En suma, es esta combinación de “atributos geopolíticos” argentinos, coyuntura latinoamericana y política exterior libertaria la que explica el salvataje otorgado a Milei, que cuando leyó el tuit de Scott Bessent [secretario del Tesoro de Estados Unidos] estaba en la lona, esperando que el árbitro terminara de contar hasta diez.8 Pero que Estados Unidos esté decidido a sostener al gobierno no garantiza nada. Incluso si quisiera, parece improbable que Milei pueda cumplir con todos los deseos de Washington: imaginemos por un momento las dificultades que encontraría para instalar una base en Tierra del Fuego, que es uno de los sueños estadounidenses, aun si es presentada como una base conjunta de orientación técnica para la exploración antártica: bloqueo legislativo, rechazo local, manifestaciones bajo la consigna “No a la base”. Y, por otro lado, ¿cómo digerirán los gobernadores mineros un eventual intento del gobierno de priorizar a las empresas estadounidenses por sobre las chinas en la explotación del litio, teniendo en cuenta que son las provincias, no el Estado nacional, las dueñas de los recursos? ¿Cómo impactaría en el esquema financiero –ese frágil tinglado– la cancelación del swap con China, que es lo que en su momento le pidió Estados Unidos a Lenín Moreno [presidente de Ecuador entre 2017 y 2021] y lo que seguramente reclamará ahora?

La excitación con la que el oficialismo festejó las declaraciones de Bessent y el encuentro con Trump, que evoca otros momentos de optimismo exagerado del gabinete libertario, como el grito de “¡Flota! ¡Flota!” o el célebre “Comprá, campeón” de Luis Caputo [ministro de Economía argentino], sugieren que el gobierno suele procesar las buenas noticias con un triunfalismo exagerado.9 Los fundamentos del plan económico, aquellos que hicieron necesario el salvataje, siguen ahí, inconmovibles; lo mismo la impericia política, la debilidad legislativa y el malestar social. Hace 15 años, en medio de la crisis del euro, El Roto, genial caricaturista de El País de Madrid, publicó una viñeta que se hizo famosa: “Arriba las manos. Esto es un rescate”.

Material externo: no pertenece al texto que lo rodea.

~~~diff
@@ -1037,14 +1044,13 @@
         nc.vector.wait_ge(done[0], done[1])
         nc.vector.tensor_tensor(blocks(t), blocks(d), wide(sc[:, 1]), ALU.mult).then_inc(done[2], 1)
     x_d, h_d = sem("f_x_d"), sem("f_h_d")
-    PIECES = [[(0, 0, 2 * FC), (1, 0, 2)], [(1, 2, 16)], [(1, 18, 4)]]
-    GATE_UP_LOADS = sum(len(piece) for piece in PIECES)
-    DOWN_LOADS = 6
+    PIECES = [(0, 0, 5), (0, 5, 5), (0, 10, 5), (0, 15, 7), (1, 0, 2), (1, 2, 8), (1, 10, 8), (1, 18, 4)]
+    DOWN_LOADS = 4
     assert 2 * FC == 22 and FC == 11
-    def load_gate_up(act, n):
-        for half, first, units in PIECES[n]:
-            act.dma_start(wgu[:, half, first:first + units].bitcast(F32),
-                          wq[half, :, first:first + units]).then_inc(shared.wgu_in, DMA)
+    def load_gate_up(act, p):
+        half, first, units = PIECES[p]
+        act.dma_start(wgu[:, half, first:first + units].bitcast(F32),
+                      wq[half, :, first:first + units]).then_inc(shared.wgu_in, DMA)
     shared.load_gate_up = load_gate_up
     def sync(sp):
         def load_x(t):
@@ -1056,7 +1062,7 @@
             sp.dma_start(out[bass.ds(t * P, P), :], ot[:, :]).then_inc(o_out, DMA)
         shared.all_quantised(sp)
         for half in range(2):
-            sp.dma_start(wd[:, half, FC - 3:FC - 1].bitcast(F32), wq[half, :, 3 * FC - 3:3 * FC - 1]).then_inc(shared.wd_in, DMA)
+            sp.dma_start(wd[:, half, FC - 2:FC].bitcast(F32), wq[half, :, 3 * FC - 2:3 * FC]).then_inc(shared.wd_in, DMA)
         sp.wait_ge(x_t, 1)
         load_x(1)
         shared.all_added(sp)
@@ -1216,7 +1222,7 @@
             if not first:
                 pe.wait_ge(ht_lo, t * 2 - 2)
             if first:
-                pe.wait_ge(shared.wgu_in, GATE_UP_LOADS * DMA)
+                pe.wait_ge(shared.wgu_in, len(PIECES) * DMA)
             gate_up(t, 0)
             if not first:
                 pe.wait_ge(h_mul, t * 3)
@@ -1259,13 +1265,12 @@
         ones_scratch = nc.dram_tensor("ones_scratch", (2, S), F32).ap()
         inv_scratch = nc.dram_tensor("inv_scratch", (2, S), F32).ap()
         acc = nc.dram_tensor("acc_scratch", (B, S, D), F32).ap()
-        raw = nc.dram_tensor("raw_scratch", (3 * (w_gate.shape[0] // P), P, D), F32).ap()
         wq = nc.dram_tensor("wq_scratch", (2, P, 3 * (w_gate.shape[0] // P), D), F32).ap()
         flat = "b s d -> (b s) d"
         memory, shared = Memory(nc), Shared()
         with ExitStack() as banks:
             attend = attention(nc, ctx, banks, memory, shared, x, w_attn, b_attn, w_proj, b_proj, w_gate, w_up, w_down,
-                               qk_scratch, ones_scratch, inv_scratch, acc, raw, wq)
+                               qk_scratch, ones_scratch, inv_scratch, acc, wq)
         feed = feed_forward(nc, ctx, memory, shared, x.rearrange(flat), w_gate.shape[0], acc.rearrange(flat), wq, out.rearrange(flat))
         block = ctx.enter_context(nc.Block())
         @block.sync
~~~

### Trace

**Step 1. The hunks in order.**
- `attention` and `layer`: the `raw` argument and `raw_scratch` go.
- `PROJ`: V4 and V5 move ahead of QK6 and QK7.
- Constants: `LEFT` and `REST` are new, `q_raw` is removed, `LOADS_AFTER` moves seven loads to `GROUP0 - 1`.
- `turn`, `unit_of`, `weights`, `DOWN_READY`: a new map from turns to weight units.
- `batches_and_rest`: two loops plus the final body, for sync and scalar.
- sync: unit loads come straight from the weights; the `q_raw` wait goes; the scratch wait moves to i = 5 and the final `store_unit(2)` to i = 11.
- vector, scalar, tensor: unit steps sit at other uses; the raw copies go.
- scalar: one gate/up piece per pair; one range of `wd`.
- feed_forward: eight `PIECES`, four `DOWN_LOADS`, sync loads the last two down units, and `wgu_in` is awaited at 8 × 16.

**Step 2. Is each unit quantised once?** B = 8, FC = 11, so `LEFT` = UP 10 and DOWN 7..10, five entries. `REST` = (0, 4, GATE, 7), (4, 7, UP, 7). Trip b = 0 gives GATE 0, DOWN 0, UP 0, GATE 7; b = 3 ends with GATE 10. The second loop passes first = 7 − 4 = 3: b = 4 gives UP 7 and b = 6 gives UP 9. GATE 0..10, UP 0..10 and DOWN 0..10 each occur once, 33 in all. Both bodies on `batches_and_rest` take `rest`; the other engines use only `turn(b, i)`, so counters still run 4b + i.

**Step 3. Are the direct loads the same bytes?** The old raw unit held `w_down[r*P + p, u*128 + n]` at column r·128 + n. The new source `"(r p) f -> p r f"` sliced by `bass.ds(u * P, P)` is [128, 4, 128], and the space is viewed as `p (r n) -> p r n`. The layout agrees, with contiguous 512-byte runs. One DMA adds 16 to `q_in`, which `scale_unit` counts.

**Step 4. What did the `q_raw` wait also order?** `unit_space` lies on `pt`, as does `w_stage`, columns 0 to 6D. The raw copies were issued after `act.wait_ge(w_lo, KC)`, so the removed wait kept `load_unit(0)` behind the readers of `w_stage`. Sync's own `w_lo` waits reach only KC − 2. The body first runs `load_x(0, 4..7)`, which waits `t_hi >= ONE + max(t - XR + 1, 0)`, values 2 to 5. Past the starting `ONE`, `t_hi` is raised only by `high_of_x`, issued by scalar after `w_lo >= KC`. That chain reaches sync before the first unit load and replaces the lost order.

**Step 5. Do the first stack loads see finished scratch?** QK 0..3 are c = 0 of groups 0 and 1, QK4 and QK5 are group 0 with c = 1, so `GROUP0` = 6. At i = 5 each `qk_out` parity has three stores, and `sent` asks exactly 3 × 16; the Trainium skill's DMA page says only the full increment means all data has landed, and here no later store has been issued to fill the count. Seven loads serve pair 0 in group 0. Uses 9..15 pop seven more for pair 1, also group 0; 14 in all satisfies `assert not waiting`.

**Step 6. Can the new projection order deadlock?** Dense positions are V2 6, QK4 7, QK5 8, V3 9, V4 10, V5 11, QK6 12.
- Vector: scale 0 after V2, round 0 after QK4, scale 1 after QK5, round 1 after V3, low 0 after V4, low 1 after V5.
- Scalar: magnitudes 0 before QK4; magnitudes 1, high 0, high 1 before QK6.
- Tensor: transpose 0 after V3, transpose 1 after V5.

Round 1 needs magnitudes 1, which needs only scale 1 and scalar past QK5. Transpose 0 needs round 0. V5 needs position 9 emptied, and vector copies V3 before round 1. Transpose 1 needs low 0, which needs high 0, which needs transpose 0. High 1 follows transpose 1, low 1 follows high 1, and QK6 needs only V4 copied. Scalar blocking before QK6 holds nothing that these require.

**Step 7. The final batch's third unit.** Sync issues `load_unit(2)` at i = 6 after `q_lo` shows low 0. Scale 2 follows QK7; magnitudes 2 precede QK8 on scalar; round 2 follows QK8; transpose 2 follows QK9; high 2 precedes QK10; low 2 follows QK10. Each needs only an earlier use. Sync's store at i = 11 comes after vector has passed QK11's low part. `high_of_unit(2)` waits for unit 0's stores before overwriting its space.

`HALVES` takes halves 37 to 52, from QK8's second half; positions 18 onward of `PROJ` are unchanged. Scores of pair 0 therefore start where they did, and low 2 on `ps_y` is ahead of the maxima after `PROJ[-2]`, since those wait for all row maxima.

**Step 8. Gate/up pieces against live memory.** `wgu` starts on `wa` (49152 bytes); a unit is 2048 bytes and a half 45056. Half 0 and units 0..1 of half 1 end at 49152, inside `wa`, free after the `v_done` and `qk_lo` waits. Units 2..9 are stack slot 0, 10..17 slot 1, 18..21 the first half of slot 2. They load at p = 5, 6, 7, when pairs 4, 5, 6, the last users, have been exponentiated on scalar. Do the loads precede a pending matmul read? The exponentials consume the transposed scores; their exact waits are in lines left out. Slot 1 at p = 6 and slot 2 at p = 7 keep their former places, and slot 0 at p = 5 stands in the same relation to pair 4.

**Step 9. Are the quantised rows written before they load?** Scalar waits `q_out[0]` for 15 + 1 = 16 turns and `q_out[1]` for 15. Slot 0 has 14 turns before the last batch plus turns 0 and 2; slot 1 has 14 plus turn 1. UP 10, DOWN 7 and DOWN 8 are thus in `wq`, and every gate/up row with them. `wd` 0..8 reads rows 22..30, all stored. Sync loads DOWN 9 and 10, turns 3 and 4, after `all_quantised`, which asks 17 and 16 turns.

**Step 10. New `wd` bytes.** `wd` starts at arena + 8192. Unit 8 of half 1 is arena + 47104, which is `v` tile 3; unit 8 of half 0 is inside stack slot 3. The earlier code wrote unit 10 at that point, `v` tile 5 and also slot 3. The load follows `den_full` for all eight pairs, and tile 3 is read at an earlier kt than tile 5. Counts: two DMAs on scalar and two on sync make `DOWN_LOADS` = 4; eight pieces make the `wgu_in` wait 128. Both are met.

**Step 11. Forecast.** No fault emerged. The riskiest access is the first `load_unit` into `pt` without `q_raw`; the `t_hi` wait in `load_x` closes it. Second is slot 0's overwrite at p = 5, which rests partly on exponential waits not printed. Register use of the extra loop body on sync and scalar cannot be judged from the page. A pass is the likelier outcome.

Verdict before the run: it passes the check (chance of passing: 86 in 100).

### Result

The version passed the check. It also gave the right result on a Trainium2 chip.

José Natanson, director de Le Monde diplomatique, edición Cono Sur.


  1. Rubén Cuéllar Laureano, “Geopolítica. Origen del concepto y su evolución”, Revista de Relaciones Internacionales de la UNAM, 113, mayo-agosto de 2012. 

  2. “Argentina en la geopolítica de Trump”, fenomenobarrial.net, 14-1-2025. 

  3. “Trump et la Terre: matrice géopolitique d’une présidence impériale”, legrandcontinent.eu, 3-4-2025. 

  4. Paul McLeary y Daniel Lippman, Politico, “Pentagon plan prioritizes homeland over China threat”, 5-9-2025. 

  5. Esteban Actis, El Economista, “Milei, Bessent y el regreso de las esferas de influencia”, 23-9-2025. 

  6. Datos del Departamento de Comercio de Estados Unidos. 

  7. Federico Merke, “Soberanía a 30 días: la geopolítica detrás del salvataje de EE. UU.”, cenital.com, 29-9-2025. 

  8. x.com/SecScottBessent/status/1970821535507026177 

  9. NdR: Ver “Milei y el equipo económico celebran que el dólar flota”, lapoliticaonline.com, 1-8-2025; y “‘Comprá, no te la pierdas, campeón’, la respuesta de Luis Caputo a los que cuestionan el dólar barato”, Clarín, Buenos Aires, 2-7-2025.